If I wanted to show the value of p[1] and I knew the "virtual memory location" of p, could I somehow do "&p + 1" and obtain the value of p[1] with cout << *p, which will now point to the second element in the array?
int *p;
p = new int[3];
p[0] = 13;
p[1] = 54;
p[2] = 42;
Sure, you can manipulate the pointer to access the different elements in the array, but you will need to manipulate the content of the pointer (i.e. the address of what p is pointing to), rather than the address of the pointer itself.
int *p = new int[3];
p[0] = 13;
p[1] = 54;
p[2] = 42;
cout << *p << ' ' << *(p+1) << ' ' << *(p+2);
Each addition (or subtraction) mean the subsequent (prior) element in the array. If p points to a 4 byte variable (e.g. int on typical 32-bits PCs) at address say 12345, p+1 will point to 12349, and not 12346. Note you want to change the value of what p contains before dereferencing it to access what it points to.
Not quite. &p is the address of the pointer p. &p+1 will refer to an address which is one int* further along. What you want to do is
p=p+1; /* or ++p or p++ */
Now when you do
cout << *p;
You will get 54. The difference is, p contains the address of the start of the array of ints, while &p is the address of p. To move one item along, you need to point further into the int array, not further along your stack, which is where p lives.
If you only had &p then you would need to do the following:
int **q = &p; /* q now points to p */
*q = *q+1;
cout << *p;
That will also output 54 if I am not mistaken.
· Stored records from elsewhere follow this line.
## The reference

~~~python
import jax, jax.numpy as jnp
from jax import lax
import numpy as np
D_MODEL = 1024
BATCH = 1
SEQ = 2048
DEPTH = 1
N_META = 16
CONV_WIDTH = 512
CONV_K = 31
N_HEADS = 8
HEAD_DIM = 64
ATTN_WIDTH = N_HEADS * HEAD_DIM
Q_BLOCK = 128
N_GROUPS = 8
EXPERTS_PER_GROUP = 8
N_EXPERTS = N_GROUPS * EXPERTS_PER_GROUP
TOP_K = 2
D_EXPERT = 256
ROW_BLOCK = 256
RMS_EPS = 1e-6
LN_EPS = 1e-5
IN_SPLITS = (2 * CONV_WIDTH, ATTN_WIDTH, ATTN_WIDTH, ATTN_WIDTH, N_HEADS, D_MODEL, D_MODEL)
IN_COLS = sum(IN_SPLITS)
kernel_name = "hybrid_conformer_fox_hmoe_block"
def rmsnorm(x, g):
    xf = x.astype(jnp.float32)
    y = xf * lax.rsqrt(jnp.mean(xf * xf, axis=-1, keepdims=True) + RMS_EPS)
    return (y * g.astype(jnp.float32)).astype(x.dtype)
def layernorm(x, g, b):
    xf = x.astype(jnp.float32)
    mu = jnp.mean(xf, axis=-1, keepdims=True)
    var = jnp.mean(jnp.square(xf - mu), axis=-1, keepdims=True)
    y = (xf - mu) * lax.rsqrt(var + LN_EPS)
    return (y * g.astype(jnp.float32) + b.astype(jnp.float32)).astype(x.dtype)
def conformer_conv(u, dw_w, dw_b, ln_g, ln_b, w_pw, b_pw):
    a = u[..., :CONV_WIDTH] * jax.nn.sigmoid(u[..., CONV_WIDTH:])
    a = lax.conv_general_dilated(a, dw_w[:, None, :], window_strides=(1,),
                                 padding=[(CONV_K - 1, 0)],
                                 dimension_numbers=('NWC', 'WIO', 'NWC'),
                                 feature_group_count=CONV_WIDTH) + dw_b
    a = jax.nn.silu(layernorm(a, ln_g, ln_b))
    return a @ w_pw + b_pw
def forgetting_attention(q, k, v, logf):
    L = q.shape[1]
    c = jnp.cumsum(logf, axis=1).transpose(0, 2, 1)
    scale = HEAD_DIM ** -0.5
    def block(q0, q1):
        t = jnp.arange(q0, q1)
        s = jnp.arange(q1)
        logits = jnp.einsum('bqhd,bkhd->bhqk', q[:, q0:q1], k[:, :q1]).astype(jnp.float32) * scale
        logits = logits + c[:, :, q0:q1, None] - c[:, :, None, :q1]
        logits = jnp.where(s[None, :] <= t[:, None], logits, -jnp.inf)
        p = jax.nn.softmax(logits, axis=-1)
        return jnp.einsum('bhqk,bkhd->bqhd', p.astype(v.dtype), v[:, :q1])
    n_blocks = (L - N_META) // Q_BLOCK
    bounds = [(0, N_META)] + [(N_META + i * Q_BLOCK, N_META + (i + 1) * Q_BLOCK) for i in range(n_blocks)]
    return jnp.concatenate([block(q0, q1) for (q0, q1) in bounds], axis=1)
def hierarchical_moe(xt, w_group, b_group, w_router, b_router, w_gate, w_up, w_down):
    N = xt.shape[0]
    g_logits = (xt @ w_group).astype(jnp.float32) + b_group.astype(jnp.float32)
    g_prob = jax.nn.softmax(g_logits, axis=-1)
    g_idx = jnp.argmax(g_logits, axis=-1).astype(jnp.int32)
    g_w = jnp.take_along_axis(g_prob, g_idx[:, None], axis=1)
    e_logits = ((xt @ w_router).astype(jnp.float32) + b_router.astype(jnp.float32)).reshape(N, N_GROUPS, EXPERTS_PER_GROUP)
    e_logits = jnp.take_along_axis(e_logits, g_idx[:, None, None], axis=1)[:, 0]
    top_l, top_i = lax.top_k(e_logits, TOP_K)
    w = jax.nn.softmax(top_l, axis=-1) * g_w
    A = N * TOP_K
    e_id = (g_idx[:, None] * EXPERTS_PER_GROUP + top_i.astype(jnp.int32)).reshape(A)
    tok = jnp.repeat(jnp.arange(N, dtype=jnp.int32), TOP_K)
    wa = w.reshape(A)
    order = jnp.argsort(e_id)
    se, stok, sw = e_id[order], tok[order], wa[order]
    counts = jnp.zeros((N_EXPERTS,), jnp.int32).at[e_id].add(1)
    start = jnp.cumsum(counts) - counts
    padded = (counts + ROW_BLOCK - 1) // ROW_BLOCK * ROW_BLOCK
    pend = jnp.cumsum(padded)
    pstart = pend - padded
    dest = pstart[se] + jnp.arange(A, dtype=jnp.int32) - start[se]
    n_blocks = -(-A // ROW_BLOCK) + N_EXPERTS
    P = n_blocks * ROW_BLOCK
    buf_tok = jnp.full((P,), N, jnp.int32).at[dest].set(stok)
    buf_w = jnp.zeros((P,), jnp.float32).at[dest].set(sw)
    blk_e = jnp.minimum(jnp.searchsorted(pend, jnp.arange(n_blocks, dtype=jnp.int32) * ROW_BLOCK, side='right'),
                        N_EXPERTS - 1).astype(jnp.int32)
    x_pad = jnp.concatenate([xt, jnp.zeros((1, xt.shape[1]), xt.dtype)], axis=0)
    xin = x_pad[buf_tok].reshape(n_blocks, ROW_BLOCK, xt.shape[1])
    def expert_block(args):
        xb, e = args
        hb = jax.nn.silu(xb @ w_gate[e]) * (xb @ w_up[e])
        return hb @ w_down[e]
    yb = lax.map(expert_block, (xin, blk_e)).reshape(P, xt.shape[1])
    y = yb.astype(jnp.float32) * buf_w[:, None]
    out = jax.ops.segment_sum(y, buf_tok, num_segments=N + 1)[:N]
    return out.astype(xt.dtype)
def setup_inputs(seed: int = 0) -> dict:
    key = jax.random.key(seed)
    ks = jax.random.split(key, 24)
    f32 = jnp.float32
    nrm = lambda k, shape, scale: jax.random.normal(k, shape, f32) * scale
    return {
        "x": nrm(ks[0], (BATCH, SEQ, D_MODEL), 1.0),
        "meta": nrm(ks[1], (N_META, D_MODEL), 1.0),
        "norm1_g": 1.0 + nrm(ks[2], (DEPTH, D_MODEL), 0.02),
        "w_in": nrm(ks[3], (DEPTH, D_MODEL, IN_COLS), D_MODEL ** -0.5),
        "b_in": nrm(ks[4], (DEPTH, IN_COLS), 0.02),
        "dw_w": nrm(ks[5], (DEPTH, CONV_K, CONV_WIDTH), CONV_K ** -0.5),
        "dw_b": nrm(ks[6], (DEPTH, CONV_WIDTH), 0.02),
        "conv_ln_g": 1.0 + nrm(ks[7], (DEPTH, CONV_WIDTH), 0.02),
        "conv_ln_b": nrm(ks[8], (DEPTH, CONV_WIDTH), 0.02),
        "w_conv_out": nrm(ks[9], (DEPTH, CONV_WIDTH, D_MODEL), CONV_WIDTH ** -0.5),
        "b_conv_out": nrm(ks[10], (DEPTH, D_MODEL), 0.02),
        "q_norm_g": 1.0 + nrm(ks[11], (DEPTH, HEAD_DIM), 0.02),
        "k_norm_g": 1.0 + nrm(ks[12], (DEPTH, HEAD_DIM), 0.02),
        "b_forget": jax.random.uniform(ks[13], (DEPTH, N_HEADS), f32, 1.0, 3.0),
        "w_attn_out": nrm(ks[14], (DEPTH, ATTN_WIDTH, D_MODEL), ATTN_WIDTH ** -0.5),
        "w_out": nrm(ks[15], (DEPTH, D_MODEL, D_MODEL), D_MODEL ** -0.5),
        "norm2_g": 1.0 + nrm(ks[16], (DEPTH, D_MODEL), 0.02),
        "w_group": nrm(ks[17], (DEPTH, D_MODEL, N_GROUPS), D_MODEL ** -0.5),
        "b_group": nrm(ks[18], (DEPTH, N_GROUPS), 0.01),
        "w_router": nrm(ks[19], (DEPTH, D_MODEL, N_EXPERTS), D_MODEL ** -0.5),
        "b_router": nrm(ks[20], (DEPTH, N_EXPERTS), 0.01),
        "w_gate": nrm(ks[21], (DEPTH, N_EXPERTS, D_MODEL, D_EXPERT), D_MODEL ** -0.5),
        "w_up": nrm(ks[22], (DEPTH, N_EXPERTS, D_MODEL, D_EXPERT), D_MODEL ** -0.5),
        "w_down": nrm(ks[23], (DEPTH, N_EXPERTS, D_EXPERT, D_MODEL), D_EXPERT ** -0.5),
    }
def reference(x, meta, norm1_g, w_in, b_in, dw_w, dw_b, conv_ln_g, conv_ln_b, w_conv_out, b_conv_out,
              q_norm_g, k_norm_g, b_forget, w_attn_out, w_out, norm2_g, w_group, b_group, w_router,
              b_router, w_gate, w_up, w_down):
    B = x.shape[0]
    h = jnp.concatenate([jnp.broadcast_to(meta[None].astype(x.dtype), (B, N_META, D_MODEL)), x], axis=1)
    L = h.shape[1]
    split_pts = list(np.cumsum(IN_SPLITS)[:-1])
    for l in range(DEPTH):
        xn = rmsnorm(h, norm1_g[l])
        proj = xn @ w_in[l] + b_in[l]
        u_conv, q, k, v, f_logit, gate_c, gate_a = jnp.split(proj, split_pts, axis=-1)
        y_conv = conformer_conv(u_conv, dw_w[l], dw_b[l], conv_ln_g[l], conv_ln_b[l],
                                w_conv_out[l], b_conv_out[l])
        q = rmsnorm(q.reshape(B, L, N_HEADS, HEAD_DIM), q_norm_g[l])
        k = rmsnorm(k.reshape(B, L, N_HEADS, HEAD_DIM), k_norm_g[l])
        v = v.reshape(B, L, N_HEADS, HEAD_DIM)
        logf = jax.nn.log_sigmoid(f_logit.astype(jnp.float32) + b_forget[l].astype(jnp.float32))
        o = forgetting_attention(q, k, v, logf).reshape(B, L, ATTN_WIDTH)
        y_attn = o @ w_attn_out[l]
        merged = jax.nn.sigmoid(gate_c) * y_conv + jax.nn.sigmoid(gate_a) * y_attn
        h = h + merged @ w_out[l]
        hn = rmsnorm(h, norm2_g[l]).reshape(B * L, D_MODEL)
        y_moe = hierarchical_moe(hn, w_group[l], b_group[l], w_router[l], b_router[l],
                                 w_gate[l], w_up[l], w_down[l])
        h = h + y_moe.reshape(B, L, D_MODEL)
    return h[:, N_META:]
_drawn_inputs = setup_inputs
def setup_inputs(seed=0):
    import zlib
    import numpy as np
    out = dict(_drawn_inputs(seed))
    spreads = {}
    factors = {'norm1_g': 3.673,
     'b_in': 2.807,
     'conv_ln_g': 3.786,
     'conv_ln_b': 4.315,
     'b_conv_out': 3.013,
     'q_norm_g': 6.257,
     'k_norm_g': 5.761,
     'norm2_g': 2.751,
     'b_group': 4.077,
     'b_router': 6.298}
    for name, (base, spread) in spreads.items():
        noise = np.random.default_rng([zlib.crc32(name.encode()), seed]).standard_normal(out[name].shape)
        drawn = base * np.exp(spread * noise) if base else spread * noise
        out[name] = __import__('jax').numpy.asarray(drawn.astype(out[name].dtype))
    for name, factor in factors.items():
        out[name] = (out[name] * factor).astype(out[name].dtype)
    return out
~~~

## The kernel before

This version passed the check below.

It's been a while (many years) since I worked with pointers but I know that if p is pointing at the beginning of the array (i.e. p[0]) and you incremented it (i.e. p++) then p will now be pointing at p[1].
I think that you have to de-reference p to get to the value. You dereference a pointer by putting a * in front of it.
So *p = 33 with change p[0] to 33.
I'm guessing that to get the second element you would use *(p+1) so the syntax you'd need would be:
cout << *(p+1)
or
cout << *(++p)
I like to do this:
&p[1]
To me it looks neater.
Think of "pointer types" in C and C++ as laying down a very long, logical row of cells superimposed on the bytes in the memory space of the CPU, starting at byte 0. The width of each cell, in bytes, depends on the "type" of the pointer. Each pointer type lays downs a row with differing cell widths. A "int *" pointer lays down a row of 4-byte cells, since the storage width of an int is 4 bytes. A "double *" lays down a 8-byte per-cell row; a "struct foo *" pointer lays down a row with each cell the width of a single "struct foo", whatever that is. The "address" of any "thing" is the byte offset, starting at 0, of the cell in the row holding the "thing".Pointer arithmetic is based on cells in the row, not bytes. "*(p+10)" is a reference to the 10th cell past "p", where the cell size is determined by the type of p. If the type of "p" is "int", the address of "p+10" is 40 bytes past p; if p is a pointer to a struct 1000 bytes long, "p+10" is 10,000 bytes past p. (Note that the compiler gets to choose an optimal size for a struct that may be larger than what you'd think; this is due to "padding" and "alignment". The 1000 byte struct discussed might actually take 1024 bytes per cell, for example, so "p+10" would actually be 10,240 bytes past p.)